After much jubilation and fun, I may be back at the beginning of the cycle-depression, worry, unrequited love, excessive empathy, longing for the past, and fear of the future. I had a long internal discussion with a smushed roll of toilet paper in the hallway this evening. It looked sad and I foisted my own troubles on it, perhaps wrongfully so, in hopes that at least one of us would come out of this feeling better. I’m not sure either of us did.

I mean, some of it is the usual crap-boy things, work, stupid school politics-but in addition to that is this overwhelming feeling of dread that something is going to go terribly terribly wrong in the near future. The overwhelming scent of pot isn’t doing very much to alleviate my feelings and is only perpetuating my annoyance with the people surrounding me. Anyway, I have no idea where I’m headed, what I’m doing, how I’m getting there, or any other factors in the direction of “my future.” I live day to day, my state of mind hinged on the love and affection my friends give me. I have long term plans, sure-finish the comic, do other school things, go home, work, visit Maya, go to Hypericon-but if I were to never reach these goals, I don’t think I’d notice at this point.
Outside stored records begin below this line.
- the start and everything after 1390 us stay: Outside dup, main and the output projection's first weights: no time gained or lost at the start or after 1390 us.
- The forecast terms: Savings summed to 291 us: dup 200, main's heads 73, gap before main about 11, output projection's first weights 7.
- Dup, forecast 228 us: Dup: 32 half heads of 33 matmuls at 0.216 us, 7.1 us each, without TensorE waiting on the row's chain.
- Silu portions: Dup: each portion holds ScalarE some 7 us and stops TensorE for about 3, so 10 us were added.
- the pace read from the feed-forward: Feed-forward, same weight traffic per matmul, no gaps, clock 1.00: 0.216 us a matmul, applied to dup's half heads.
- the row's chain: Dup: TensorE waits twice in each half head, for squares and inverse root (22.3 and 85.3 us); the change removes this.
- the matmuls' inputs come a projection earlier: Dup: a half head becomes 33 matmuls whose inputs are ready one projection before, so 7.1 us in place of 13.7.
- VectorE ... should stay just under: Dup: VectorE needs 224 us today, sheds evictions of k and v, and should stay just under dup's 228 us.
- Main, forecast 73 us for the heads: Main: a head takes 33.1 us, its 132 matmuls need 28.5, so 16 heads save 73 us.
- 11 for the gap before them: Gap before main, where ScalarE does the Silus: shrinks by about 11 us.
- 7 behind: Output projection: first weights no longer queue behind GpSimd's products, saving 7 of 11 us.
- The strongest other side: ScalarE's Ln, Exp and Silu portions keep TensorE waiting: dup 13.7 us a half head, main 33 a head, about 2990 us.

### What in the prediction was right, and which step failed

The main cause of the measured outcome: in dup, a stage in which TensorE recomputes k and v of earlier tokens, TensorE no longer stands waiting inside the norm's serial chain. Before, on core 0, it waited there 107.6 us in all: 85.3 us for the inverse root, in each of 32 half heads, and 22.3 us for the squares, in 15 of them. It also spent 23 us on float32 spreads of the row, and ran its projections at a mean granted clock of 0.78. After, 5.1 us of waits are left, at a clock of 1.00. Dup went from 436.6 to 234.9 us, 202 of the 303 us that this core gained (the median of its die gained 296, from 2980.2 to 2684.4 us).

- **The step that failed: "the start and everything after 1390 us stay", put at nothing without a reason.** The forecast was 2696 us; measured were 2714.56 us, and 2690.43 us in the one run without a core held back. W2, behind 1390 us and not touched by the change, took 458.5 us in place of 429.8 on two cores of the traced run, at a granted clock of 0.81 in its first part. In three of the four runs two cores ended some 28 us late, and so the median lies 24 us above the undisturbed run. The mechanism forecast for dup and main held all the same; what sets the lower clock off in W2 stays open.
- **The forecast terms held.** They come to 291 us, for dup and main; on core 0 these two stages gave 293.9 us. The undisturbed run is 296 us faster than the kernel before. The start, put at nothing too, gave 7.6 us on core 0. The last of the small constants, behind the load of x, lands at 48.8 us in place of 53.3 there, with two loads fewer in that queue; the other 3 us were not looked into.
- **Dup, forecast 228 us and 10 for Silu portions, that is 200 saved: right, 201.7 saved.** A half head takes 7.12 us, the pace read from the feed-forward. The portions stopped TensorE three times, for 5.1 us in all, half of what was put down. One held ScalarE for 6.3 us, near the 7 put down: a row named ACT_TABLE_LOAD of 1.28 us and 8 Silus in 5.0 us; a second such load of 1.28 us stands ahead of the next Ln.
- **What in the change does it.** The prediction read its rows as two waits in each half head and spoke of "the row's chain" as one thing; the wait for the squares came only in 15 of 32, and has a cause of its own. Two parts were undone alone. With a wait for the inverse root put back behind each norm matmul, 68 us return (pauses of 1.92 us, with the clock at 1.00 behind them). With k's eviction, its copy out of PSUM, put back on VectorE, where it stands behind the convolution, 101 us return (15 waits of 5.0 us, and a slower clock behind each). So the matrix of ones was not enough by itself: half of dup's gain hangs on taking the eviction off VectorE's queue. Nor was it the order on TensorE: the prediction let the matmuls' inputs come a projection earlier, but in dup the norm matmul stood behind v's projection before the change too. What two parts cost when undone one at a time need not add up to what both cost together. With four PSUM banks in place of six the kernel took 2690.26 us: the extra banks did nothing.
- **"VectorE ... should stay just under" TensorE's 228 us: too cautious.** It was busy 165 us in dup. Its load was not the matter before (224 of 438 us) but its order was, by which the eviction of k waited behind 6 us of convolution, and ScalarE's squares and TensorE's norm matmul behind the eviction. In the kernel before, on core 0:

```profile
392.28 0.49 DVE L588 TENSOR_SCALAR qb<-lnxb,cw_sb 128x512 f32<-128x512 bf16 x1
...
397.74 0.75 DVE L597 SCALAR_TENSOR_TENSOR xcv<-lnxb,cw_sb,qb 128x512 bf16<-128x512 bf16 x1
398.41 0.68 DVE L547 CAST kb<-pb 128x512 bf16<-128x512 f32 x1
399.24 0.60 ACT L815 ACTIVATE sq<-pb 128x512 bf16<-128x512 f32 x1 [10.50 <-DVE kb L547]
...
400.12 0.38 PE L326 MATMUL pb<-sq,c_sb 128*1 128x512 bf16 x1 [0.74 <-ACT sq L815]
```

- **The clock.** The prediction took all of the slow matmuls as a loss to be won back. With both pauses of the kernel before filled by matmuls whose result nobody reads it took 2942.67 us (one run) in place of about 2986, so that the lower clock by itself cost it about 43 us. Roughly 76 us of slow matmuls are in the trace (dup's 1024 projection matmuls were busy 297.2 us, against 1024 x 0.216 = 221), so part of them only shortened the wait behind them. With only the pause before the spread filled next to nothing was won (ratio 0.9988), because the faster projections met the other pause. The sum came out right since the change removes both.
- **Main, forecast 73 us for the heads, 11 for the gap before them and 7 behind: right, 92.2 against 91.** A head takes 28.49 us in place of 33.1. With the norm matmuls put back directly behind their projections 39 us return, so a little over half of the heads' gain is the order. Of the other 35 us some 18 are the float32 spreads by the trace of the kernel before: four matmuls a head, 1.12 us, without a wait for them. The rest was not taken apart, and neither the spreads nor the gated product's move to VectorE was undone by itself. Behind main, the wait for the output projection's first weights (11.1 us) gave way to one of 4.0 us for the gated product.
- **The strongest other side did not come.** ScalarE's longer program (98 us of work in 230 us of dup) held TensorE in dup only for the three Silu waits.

The scary part is I really have no idea what sparked this. Sammi’s grandmother’s passing made me think about my remaining grandparents and the heartbreaking situation there, and then of my own parents, who are older than most of my peers’ parents, especially my father who’s health condition has been somewhat shaky for the past few years, though he’s been doing better recently, I suppose. I’m afraid that something’s going to happen to him if he drives to Beloit to pick me up at the end of this year, but then again, this fear is probably irrational. Perhaps I’ve started dwelling too much on the people I’ve scooted aside somewhat in the past few months as well as the people I haven’t talked to in quite sometime, like Zeke and Andrew. Maybe it has to do with the usual crap. Could it be the non-existent romantic mush I’ve landed myself in and can't not think about? Am I just really stressed out about school work and am expressing it in a really unhealthy way? What if I’m just fed up with college all together and this is a violent psychological wake up call?

That feeling like I want to cry until I vomit has come back. I really want it to go away, plzkthx. I need to get out of this mindset. I need to stop digging deeper and deeper, as I seem to be doing. I need to stop caring about the little things and focus on what’s important. Maybe if I let it all out in one big mess it’ll be over. I might try that actually, what bad can it do, really?

Okay, I’m done.


Isn't it funny how much more often one posts when they're depressed?

Date: 2007-04-17 05:19 am (UTC)
From: [identity profile] chibijelly.livejournal.com
I love you. ♥

Date: 2007-04-17 05:38 am (UTC)
From: [identity profile] 69sofine.livejournal.com
you need to come home and see me and reid together. it will make you forget you were ever unhappy.

Date: 2007-04-17 10:26 pm (UTC)
From: [identity profile] thalion1.livejournal.com
I feel underwhelmed with school, love, and life in general. We should have an Emo party. But, like, online, so we can still be alone while we party. it would be the ultimate mesh of Anti-social behavior and depression, in party form!